Friday, 15 January 2010



Last Tuesday I went to the cemetery.
Unusually, I was on my own.

I didn't remember some of the houses I walked past. Maybe they built more in the old style while I was away. I thought streets should be shorter than they are in your childhood memory.This one was longer than I remembered it.

The village is small and everyone who passed me in the street greeted me.
I wonder what life would have been like if I hadn't left?

The canals were frozen and the ducks were vying for the little spaces hacked in the ice.
A horse in a paddock lay down and rolled over on its back as I passed.
Joy the vivre or just a numptie?
I could barely feel my fingers and toes, and began to wish I had a warmer coat.

The cemetery was deserted.
Only one person had been there before me but their footprints had been half filled with new snow.
I turned left at the gate to go towards Ma's grave.
It seemed irreverent to spoil the silent paths with new footprints. But I walked on, my pointy toes and round heels digging deep into the crisp snow.
The footprints pointing to the graves I stopped to look at.

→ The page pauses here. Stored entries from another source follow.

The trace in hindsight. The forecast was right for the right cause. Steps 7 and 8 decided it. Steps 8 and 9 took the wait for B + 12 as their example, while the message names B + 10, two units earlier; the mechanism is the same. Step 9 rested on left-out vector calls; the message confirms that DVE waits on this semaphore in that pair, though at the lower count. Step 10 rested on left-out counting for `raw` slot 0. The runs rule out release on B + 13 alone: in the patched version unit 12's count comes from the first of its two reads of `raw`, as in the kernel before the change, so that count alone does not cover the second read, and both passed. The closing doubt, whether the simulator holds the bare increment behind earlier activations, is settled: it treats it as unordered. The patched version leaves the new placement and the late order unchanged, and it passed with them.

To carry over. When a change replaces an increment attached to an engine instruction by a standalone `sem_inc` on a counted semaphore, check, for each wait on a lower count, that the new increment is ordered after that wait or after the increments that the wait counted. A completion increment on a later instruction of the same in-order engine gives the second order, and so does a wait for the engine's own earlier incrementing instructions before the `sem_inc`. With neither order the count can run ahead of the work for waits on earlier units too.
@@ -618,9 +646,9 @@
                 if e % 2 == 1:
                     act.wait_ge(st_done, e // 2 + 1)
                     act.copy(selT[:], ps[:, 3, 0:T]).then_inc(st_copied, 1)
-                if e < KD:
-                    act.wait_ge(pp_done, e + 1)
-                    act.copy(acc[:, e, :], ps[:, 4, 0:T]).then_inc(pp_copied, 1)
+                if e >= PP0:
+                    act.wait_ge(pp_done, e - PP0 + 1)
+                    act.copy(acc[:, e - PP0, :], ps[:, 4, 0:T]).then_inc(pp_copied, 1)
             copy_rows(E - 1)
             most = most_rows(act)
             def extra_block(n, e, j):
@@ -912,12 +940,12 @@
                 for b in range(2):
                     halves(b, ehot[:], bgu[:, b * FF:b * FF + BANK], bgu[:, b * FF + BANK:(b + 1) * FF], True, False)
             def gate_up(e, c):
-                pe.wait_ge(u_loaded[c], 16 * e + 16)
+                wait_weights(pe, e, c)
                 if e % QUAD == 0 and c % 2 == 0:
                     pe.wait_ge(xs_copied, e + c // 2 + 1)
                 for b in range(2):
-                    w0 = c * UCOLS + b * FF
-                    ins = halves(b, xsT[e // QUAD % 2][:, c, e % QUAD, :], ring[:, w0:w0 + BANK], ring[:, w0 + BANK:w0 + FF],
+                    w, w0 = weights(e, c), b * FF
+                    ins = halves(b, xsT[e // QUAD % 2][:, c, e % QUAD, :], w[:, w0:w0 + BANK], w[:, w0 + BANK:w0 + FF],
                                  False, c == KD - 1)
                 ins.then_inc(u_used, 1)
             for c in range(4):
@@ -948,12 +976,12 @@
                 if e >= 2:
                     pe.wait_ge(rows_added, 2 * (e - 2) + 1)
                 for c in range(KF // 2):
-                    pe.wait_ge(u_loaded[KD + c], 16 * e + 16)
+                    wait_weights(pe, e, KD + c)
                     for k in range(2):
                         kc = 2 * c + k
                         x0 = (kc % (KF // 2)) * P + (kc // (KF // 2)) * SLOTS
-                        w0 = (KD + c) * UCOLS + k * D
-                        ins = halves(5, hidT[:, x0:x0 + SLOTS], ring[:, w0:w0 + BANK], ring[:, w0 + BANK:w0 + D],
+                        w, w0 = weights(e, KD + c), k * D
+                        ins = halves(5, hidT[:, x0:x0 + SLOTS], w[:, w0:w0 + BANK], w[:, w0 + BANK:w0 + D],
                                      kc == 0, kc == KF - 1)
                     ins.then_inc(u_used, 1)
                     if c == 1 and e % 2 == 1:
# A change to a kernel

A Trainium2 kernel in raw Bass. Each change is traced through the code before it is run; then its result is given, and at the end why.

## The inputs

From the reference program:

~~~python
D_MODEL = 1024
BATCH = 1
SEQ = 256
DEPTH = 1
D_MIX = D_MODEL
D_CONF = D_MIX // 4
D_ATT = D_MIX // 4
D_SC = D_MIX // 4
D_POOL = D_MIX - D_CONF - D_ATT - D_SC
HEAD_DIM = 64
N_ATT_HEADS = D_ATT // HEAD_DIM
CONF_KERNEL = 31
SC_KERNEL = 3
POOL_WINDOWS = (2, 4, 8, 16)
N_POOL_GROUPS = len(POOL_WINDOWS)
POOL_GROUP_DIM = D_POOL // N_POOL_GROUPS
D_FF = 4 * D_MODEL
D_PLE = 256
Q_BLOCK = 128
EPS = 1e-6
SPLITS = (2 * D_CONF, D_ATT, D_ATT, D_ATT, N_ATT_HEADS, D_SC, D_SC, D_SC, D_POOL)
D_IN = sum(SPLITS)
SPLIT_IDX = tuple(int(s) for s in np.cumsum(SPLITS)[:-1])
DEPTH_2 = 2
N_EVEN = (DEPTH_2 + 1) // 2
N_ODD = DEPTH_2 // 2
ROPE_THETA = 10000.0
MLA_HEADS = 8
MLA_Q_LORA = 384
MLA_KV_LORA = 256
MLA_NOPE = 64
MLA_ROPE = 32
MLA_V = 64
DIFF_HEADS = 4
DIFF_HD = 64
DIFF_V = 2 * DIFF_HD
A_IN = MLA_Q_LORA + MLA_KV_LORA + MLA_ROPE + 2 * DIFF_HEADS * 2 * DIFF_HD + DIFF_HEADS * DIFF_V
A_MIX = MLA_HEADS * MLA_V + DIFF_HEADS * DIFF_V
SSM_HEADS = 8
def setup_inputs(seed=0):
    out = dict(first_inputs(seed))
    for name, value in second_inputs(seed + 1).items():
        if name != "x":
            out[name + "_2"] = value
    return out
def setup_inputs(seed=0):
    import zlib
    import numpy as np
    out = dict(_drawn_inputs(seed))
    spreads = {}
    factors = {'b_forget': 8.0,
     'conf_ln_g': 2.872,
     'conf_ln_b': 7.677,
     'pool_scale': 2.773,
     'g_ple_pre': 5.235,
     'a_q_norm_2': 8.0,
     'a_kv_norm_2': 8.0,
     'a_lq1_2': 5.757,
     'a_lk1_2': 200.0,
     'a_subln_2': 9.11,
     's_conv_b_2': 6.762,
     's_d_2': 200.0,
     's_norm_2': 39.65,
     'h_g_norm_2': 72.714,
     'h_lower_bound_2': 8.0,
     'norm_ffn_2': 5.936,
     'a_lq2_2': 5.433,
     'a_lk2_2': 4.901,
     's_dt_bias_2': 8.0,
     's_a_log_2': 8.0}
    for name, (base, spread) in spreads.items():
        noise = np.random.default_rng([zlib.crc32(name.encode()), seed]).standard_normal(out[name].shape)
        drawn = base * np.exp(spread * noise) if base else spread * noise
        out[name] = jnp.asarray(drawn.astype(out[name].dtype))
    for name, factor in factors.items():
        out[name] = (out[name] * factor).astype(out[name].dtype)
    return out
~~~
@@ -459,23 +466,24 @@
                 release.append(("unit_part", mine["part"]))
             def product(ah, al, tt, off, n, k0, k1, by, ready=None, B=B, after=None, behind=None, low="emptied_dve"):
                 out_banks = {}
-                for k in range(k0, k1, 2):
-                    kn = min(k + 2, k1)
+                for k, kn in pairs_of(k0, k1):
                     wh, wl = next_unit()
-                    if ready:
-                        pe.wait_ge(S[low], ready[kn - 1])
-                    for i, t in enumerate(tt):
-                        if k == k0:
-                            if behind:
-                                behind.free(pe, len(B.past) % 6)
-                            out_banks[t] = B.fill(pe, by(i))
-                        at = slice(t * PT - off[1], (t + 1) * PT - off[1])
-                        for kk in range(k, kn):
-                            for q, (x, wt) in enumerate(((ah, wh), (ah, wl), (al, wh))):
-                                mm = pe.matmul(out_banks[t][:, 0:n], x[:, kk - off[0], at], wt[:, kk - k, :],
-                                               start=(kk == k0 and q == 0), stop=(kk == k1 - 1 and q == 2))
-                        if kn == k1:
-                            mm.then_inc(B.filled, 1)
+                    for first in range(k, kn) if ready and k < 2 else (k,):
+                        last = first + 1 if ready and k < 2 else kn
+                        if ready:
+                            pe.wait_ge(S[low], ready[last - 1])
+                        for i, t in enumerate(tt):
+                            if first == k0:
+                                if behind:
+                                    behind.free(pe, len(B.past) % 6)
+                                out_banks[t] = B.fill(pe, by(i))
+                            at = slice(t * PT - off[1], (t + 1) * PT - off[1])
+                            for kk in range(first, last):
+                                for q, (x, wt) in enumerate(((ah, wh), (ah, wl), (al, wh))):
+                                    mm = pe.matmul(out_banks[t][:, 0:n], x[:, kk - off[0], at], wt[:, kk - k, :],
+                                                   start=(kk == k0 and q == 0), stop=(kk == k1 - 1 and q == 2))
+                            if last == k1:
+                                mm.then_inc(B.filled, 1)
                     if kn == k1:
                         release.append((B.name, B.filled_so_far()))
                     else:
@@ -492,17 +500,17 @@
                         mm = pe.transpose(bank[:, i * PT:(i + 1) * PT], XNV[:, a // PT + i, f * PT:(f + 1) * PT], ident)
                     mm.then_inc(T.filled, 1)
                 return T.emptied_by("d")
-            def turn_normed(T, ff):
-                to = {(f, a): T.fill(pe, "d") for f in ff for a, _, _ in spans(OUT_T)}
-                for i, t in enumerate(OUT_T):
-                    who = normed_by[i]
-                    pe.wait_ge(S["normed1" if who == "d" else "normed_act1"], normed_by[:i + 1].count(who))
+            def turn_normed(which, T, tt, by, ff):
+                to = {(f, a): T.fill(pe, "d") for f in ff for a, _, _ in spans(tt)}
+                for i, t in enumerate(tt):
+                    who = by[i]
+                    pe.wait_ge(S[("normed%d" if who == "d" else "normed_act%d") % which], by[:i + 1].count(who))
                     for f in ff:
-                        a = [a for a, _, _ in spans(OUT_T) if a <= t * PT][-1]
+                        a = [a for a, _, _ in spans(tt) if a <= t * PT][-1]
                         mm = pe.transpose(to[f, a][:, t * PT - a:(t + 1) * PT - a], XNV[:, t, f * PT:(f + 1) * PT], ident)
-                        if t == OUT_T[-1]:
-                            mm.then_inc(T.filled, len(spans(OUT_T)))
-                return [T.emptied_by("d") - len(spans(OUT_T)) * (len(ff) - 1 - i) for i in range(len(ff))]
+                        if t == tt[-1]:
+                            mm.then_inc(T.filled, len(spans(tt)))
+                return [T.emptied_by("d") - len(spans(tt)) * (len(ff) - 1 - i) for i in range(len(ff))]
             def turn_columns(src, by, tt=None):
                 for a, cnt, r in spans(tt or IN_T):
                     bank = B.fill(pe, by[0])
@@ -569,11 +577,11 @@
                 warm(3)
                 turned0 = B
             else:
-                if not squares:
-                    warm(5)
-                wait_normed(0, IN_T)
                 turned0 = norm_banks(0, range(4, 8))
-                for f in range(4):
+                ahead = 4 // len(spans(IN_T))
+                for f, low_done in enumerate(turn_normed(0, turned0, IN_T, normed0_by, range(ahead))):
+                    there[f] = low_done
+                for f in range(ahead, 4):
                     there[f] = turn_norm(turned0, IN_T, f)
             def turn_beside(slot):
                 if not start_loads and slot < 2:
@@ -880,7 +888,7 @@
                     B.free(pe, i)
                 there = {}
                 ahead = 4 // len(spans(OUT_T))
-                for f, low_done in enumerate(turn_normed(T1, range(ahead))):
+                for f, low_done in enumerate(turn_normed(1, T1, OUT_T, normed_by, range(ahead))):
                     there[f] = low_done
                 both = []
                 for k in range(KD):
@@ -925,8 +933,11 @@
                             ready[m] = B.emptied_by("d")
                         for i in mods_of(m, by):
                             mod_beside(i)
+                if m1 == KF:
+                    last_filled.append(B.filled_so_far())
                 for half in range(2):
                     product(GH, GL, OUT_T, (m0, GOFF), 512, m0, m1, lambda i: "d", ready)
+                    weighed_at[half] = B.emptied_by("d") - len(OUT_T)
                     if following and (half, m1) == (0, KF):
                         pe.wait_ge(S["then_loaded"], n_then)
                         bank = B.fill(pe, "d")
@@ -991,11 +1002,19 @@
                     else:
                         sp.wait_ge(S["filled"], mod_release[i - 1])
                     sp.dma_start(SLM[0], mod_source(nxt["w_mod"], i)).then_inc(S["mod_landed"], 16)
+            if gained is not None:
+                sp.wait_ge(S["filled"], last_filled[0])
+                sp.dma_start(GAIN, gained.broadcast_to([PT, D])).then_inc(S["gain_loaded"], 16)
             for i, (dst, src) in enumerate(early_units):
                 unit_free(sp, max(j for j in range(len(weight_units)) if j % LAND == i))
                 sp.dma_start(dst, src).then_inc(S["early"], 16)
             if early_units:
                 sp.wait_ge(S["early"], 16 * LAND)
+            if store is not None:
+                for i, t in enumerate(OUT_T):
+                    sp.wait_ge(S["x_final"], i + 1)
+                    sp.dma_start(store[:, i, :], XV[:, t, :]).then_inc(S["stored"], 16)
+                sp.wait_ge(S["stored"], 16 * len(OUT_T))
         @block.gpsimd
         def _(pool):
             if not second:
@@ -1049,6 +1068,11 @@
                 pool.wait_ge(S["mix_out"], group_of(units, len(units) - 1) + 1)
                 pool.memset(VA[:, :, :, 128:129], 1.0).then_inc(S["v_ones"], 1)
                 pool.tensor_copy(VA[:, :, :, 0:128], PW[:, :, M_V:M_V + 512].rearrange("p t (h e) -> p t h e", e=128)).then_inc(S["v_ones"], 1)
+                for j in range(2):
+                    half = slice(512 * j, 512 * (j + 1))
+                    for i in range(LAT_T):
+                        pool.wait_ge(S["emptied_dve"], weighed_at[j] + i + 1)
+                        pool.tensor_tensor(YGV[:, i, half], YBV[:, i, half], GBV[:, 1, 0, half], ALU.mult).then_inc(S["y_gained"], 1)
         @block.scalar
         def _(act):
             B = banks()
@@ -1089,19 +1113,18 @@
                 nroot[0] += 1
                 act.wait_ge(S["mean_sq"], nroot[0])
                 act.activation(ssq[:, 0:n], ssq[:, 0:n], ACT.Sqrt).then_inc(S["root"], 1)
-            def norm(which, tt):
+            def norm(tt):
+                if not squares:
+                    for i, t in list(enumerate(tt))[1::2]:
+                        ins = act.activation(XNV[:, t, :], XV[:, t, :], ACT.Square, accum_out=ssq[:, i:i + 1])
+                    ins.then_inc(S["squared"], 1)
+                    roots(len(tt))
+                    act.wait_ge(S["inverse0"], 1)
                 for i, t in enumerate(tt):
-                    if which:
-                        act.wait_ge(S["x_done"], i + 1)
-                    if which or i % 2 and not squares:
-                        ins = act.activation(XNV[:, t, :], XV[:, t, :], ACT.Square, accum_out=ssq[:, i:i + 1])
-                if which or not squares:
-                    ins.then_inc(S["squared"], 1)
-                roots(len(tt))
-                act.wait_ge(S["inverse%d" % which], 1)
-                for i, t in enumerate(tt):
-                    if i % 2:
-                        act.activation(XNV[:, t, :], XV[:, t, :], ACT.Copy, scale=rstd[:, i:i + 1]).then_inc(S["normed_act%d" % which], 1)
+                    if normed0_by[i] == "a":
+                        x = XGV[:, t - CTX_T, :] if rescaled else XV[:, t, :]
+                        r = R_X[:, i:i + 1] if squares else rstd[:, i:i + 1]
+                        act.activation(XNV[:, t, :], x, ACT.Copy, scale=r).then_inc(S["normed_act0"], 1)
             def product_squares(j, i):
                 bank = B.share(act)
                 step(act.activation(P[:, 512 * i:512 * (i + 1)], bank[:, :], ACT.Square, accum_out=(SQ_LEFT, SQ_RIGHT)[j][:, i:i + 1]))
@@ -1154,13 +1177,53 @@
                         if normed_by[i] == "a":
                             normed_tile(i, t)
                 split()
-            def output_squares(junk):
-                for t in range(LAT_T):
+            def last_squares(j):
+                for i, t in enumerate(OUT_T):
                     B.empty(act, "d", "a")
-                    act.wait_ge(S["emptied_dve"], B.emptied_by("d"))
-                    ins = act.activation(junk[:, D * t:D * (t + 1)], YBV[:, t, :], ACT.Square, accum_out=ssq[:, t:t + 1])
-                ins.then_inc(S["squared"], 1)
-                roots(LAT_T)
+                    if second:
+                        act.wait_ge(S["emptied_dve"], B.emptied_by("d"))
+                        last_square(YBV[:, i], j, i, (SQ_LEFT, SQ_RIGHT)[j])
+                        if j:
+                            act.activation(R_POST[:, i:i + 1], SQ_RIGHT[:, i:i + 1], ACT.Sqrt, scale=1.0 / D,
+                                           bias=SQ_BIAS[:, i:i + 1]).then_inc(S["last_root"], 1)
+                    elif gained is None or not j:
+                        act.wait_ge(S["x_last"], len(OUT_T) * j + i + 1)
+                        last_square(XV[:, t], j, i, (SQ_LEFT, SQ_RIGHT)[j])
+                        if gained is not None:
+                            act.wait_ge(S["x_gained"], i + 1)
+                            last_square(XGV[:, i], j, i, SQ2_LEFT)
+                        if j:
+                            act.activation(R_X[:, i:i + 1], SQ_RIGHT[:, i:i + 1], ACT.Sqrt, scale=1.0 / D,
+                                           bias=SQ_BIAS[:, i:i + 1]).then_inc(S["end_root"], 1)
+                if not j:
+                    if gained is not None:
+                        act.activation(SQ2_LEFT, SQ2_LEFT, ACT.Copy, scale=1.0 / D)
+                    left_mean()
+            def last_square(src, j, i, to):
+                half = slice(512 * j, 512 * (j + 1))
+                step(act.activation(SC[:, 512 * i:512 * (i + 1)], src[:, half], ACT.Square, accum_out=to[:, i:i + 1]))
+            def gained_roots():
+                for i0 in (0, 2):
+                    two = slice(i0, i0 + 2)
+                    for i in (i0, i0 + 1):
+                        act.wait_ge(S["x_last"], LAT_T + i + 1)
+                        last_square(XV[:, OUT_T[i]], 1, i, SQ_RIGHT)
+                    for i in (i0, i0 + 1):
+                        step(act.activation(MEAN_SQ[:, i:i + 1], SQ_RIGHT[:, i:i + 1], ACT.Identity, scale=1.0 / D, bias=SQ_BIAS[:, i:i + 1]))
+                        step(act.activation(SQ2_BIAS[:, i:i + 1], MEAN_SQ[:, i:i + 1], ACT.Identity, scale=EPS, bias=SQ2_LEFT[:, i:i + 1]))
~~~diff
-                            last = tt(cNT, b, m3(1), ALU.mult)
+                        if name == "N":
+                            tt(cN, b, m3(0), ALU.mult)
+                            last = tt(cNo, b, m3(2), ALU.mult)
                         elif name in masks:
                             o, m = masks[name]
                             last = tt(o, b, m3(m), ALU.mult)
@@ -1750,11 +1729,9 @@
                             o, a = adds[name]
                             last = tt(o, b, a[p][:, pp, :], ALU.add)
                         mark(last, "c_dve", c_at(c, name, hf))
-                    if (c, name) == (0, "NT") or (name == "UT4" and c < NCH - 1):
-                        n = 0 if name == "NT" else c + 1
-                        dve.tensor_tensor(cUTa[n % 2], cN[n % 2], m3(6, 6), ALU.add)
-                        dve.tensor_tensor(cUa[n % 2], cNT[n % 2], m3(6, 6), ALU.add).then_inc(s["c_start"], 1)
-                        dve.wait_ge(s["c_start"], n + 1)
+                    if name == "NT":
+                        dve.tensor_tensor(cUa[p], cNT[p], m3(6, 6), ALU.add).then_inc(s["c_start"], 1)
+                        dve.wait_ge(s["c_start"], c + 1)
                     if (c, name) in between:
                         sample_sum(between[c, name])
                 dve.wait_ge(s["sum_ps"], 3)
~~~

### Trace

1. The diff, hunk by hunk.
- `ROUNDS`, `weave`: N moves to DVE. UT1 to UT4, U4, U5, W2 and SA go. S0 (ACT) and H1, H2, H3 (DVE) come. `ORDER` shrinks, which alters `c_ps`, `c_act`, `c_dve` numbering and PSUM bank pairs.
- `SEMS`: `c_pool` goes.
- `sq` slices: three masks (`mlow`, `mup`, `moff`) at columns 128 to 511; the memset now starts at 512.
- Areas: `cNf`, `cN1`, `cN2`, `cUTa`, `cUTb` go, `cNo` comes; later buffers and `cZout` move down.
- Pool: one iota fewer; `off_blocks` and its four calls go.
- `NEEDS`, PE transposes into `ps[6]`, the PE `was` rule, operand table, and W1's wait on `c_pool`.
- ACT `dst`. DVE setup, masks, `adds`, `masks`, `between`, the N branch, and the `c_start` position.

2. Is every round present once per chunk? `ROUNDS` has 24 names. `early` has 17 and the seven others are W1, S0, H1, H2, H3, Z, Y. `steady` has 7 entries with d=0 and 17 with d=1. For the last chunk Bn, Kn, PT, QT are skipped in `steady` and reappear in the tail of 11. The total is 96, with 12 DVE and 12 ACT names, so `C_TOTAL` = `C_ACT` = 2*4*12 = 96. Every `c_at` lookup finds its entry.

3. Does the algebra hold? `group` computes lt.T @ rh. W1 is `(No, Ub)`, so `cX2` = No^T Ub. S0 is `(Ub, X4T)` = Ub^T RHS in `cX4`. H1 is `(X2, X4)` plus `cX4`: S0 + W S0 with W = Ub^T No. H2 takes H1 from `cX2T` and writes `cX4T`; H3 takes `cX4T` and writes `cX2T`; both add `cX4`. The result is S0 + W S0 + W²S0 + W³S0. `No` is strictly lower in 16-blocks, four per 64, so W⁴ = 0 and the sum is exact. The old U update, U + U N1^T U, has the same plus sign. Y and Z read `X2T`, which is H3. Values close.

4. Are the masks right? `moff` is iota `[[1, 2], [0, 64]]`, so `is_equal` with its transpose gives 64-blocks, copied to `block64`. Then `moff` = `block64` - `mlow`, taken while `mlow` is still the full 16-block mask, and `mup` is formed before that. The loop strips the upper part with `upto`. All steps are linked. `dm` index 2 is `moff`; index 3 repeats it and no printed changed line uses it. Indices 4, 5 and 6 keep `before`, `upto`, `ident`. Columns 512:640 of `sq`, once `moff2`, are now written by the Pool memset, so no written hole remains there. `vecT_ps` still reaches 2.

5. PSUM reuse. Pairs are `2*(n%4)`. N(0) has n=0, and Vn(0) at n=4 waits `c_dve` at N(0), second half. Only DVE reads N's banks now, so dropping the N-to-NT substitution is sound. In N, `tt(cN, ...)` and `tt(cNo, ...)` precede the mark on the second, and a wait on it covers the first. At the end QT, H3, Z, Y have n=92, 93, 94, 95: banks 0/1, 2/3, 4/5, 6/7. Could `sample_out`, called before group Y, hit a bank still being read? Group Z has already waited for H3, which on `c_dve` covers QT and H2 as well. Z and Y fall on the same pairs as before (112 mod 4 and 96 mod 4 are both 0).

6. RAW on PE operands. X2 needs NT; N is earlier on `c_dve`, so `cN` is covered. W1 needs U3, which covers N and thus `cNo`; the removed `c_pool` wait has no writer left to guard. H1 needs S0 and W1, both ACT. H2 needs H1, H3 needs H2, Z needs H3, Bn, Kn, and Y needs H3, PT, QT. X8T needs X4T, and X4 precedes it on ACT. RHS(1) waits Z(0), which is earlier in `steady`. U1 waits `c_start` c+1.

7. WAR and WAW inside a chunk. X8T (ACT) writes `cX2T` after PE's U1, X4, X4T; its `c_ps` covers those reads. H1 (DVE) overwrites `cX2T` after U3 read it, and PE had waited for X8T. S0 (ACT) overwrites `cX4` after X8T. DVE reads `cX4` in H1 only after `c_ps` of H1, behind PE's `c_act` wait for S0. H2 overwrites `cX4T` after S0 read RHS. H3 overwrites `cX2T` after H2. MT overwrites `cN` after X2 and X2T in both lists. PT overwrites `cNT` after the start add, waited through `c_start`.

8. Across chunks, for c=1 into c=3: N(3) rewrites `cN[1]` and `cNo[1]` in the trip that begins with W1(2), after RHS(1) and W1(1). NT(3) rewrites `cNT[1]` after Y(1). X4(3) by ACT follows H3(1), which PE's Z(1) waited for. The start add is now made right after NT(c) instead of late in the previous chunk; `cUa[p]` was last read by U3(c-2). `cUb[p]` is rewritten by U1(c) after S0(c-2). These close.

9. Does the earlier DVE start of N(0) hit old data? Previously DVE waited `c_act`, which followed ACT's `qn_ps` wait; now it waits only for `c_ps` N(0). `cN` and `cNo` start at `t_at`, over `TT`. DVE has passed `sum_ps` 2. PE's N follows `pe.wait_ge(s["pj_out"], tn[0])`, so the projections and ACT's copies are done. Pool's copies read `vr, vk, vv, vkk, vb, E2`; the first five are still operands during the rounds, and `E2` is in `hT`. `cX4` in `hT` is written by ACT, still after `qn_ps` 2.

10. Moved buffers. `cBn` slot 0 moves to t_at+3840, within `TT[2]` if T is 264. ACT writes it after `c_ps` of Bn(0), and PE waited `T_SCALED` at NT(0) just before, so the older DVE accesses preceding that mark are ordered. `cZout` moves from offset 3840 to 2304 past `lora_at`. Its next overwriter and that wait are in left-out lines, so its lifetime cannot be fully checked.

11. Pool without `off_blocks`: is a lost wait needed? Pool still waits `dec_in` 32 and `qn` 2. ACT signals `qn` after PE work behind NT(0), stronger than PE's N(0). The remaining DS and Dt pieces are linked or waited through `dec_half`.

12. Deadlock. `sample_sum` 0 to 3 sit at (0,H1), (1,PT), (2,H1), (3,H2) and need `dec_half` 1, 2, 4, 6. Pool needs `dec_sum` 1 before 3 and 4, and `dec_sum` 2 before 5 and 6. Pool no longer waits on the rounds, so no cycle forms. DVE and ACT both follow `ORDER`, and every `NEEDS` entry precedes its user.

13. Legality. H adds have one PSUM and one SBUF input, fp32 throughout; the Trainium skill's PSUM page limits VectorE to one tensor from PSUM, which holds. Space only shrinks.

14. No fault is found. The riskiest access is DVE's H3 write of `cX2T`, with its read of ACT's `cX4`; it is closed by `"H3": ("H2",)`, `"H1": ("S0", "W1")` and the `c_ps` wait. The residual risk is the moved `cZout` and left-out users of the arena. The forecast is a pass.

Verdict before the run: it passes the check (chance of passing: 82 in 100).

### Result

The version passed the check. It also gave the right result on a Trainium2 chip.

Beside Ma's grave, the grave of her neighbours in life, now passed on. Their last resting place adorned with garden ornaments just as their front lawn had been.
So many names familiar, so many faces clearly before me.

My headmaster, conflicting emotions there. Maybe I should forgive him, after all this time.
Parents of friends, neighbours. Kids I knew.

So many different markers, concluding lives in two lines. 'Here rests' and ' safe in the arms of Jesus'.

Granite, smooth and rough, Dark and light stone, marble and glass.

I made footprint patterns as I slowly moved through all the lanes. Round the outside first. Then through the middle. Right, then left. Pointy toes, round heels, dancing through the graveyard.

The sun was beginning to set when I left. H had cooked. L came round for drinks to celebrate her recent wedding.
'Did you do anything nice today?', L asked.
'Just dancing in the snow', I replied.
'you visited Ma', L smiled.
'No regrets?'.
'Very few.'
It's good to have friends who know you.